Orecchio Acerbo da sedici anni pubblica libri illustrati di qualità, per bambini e ragazzi ma anche per adulti. Il fondatore, Simone Tonucci, intervistato da IlLibraio, racconta la storia e l’attitudine della casa editrice, recentemente premiata, e spiega: “Siamo convinti che per i bambini non esistano argomenti tabù…”

Quella operata da Orecchio Acerbo, casa editrice nata nel 2001, nell’ambito della letteratura illustrata è stata una vera e propria rivoluzione: libri per bambini che sono anche libri per adulti, illustratori e autori che non sono necessariamente legati all’editoria per ragazzi, storie che affrontano tematiche difficili della storia recente e della nostra attualità. Dopo sedici anni di attività e non poche sfide, Orecchio Acerbo continua a pubblicare libri illustrati di qualità e ha vinto ad Aprile il “BOP – Bologna Prize for the Best Children’s Publishers of the Year” per l’area europea. Abbiamo intervistato Simone Tonucci, cofondatore di Orecchio Acerbo con la compagna Fausta Orecchio, per farci raccontare la storia della casa editrice, le difficoltà affrontate nel veicolare un nuovo concetto di letteratura illustrata, e i progetti che hanno in serbo per il futuro.

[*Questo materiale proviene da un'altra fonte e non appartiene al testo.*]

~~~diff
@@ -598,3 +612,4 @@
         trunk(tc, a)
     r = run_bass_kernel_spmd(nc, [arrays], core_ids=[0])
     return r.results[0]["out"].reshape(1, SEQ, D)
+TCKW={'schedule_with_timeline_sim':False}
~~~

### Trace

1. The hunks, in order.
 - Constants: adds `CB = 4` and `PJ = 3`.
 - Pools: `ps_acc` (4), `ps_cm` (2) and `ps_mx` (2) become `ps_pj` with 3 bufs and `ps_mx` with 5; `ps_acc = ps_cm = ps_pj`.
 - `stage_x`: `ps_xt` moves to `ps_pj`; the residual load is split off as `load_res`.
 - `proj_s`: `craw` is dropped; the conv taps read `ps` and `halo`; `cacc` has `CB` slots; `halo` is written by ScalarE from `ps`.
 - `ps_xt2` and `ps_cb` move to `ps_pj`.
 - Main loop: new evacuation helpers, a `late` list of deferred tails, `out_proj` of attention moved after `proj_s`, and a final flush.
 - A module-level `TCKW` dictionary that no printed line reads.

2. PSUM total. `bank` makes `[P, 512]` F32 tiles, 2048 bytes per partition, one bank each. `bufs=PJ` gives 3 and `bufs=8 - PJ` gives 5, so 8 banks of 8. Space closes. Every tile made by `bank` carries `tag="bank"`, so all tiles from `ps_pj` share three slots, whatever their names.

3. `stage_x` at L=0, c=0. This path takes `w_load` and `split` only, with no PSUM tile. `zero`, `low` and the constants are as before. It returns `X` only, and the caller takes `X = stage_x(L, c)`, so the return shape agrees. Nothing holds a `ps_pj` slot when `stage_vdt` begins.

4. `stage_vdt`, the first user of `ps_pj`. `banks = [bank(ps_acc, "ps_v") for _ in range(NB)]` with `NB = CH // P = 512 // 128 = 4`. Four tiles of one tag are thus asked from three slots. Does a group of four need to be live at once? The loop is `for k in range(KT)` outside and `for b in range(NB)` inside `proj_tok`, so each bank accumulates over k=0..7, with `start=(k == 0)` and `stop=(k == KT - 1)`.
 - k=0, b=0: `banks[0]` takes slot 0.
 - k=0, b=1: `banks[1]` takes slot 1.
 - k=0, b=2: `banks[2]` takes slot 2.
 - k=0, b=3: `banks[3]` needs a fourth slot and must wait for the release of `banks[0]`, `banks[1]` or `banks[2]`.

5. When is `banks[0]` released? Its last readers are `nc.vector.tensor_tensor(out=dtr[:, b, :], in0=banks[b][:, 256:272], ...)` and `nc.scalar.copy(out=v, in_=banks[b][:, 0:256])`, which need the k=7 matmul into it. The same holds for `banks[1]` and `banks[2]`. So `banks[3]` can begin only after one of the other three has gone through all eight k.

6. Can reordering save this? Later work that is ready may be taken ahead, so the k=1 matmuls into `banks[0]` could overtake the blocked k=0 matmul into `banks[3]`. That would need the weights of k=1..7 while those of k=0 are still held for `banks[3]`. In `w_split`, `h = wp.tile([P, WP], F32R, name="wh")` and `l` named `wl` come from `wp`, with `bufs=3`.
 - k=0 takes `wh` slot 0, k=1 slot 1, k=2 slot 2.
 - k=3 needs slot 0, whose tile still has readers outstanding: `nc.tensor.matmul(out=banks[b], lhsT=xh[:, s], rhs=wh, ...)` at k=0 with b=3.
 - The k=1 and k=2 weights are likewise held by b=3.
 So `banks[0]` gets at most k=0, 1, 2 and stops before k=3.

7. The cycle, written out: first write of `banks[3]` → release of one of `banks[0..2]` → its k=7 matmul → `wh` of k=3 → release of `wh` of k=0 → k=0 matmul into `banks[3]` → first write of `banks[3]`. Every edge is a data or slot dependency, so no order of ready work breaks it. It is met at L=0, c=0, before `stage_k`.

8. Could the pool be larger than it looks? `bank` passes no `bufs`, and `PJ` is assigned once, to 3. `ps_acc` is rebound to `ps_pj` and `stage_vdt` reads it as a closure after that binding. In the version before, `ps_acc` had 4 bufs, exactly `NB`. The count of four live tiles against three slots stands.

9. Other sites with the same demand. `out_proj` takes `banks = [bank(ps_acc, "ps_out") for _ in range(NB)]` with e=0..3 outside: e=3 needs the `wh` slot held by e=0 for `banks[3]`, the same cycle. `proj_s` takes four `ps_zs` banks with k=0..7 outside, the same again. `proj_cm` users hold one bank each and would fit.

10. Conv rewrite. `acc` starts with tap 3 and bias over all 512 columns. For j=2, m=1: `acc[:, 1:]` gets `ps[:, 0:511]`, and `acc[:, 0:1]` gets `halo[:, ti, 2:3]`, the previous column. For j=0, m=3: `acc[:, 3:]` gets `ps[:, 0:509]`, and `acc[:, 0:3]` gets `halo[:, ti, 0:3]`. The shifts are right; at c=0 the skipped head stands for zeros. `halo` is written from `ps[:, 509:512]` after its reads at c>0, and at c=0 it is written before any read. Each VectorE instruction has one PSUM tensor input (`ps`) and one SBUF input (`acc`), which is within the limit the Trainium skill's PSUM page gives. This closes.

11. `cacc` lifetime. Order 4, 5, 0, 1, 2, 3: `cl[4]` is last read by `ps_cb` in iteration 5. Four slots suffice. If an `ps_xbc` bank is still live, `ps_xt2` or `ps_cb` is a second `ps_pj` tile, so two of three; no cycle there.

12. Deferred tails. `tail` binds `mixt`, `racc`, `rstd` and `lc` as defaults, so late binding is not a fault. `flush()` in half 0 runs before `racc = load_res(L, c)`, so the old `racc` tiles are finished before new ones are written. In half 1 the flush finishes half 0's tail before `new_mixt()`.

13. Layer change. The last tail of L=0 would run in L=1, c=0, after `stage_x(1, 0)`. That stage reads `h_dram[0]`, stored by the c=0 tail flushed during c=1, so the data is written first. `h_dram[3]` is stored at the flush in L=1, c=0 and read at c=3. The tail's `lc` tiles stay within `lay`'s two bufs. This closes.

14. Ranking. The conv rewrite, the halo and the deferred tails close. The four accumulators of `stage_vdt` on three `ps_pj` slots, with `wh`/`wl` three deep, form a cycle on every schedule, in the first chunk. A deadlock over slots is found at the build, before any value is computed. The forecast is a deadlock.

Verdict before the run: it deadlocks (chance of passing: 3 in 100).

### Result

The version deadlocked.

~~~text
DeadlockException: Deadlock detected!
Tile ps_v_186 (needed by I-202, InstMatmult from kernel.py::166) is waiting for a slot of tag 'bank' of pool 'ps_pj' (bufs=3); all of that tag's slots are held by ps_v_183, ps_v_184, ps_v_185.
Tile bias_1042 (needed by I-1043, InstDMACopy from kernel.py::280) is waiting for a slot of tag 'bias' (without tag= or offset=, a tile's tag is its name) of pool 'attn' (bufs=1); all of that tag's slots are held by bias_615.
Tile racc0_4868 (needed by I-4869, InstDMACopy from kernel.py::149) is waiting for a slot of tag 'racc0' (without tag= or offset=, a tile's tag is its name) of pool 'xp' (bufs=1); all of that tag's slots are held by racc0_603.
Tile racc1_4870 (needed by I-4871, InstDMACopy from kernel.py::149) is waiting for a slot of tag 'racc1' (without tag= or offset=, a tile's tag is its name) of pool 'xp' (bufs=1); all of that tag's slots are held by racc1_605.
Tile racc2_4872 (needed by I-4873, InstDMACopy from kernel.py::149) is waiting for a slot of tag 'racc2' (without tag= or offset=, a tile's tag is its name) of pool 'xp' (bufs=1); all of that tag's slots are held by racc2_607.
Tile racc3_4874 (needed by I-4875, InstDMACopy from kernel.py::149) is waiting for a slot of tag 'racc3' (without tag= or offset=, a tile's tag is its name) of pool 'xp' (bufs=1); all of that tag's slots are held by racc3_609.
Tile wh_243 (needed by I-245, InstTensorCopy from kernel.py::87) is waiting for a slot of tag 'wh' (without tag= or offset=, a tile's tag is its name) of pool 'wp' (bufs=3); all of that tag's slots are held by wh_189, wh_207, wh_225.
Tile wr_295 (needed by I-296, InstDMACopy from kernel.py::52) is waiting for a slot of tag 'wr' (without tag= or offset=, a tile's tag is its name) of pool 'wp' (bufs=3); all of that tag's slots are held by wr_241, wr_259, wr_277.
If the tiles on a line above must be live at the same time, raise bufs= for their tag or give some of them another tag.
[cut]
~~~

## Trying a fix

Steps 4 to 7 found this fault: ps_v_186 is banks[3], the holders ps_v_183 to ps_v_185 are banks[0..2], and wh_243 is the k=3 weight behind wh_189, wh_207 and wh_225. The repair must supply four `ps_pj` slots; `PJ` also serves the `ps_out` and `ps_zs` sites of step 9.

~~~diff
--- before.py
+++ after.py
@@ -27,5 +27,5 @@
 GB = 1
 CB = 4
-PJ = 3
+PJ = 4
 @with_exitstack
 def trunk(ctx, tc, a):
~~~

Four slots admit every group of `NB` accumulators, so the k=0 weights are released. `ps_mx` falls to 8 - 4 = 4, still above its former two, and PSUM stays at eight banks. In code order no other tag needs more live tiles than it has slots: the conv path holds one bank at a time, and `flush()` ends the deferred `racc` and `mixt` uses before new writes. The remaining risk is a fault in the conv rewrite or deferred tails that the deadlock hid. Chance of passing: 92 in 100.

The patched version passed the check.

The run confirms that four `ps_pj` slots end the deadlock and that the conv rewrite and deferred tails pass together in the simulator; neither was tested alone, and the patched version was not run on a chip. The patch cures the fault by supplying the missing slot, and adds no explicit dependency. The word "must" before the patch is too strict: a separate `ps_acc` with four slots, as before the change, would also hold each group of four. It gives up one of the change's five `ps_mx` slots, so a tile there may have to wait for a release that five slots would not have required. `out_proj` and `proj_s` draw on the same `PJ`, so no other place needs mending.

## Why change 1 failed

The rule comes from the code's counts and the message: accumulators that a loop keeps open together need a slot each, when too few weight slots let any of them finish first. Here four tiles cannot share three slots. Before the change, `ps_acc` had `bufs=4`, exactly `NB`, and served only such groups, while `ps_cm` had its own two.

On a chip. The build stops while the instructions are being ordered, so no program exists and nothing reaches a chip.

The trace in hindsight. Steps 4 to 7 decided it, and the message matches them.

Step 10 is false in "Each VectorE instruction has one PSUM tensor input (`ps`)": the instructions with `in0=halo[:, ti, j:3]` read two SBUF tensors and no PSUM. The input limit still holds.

Il libro per bambini Il leone e l'uccellino

Tutti i vostri libri sono accompagnati da un “bugiardino”, con tempi e modi di assunzione e gli esempi delle patologie che il libro curerà (come rimbecillimento da videogiochi). Tra l’altro, lo stesso bugiardino si può leggere nel vostro sito proprio alla pagina “chi siamo”, la più visibile. Questa visione quasi taumaturgica della letteratura illustrata incuriosisce molto.
“L’idea del bugiardino nasce ormai tanti anni fa, direi forse una decina. Dopo i primi anni di attività, infatti, quando abbiamo cominciato a essere più conosciuti, i commenti su Orecchio Acerbo erano di questo tenore: ‘Bei libri, molto curati, ma non sono dei veri libri per bambini’. E questo per un verso poteva anche essere una verità, perché noi fin dall’inizio abbiamo provato a percorrere una strada diversa rispetto a quello che già era esistente nel mondo dell’editoria per ragazzi (per esempio lavorando con autori e illustratori che non fossero già connotati ed etichettati come ‘per ragazzi’). Per un altro verso però ci sembrava di fare dei libri che comunque pur potendo piacere agli adulti potessero piacere anche ai bambini e quindi a Fausta [Fausta Orecchio, fondatrice, con Stefano, della casa editrice. N.d.A.] è venuta l’idea di inserire un foglietto illustrativo, che fosse in chiave ironica ma che in qualche modo raccontasse la verità su Orecchio Acerbo: le nostre intenzioni, il perché abbiamo deciso di lanciarci in questa esperienza dei libri per ragazzi. Quindi il bugiardino è diventato un po’ il nostro modo per far capire in maniera ironica le nostre intenzioni”.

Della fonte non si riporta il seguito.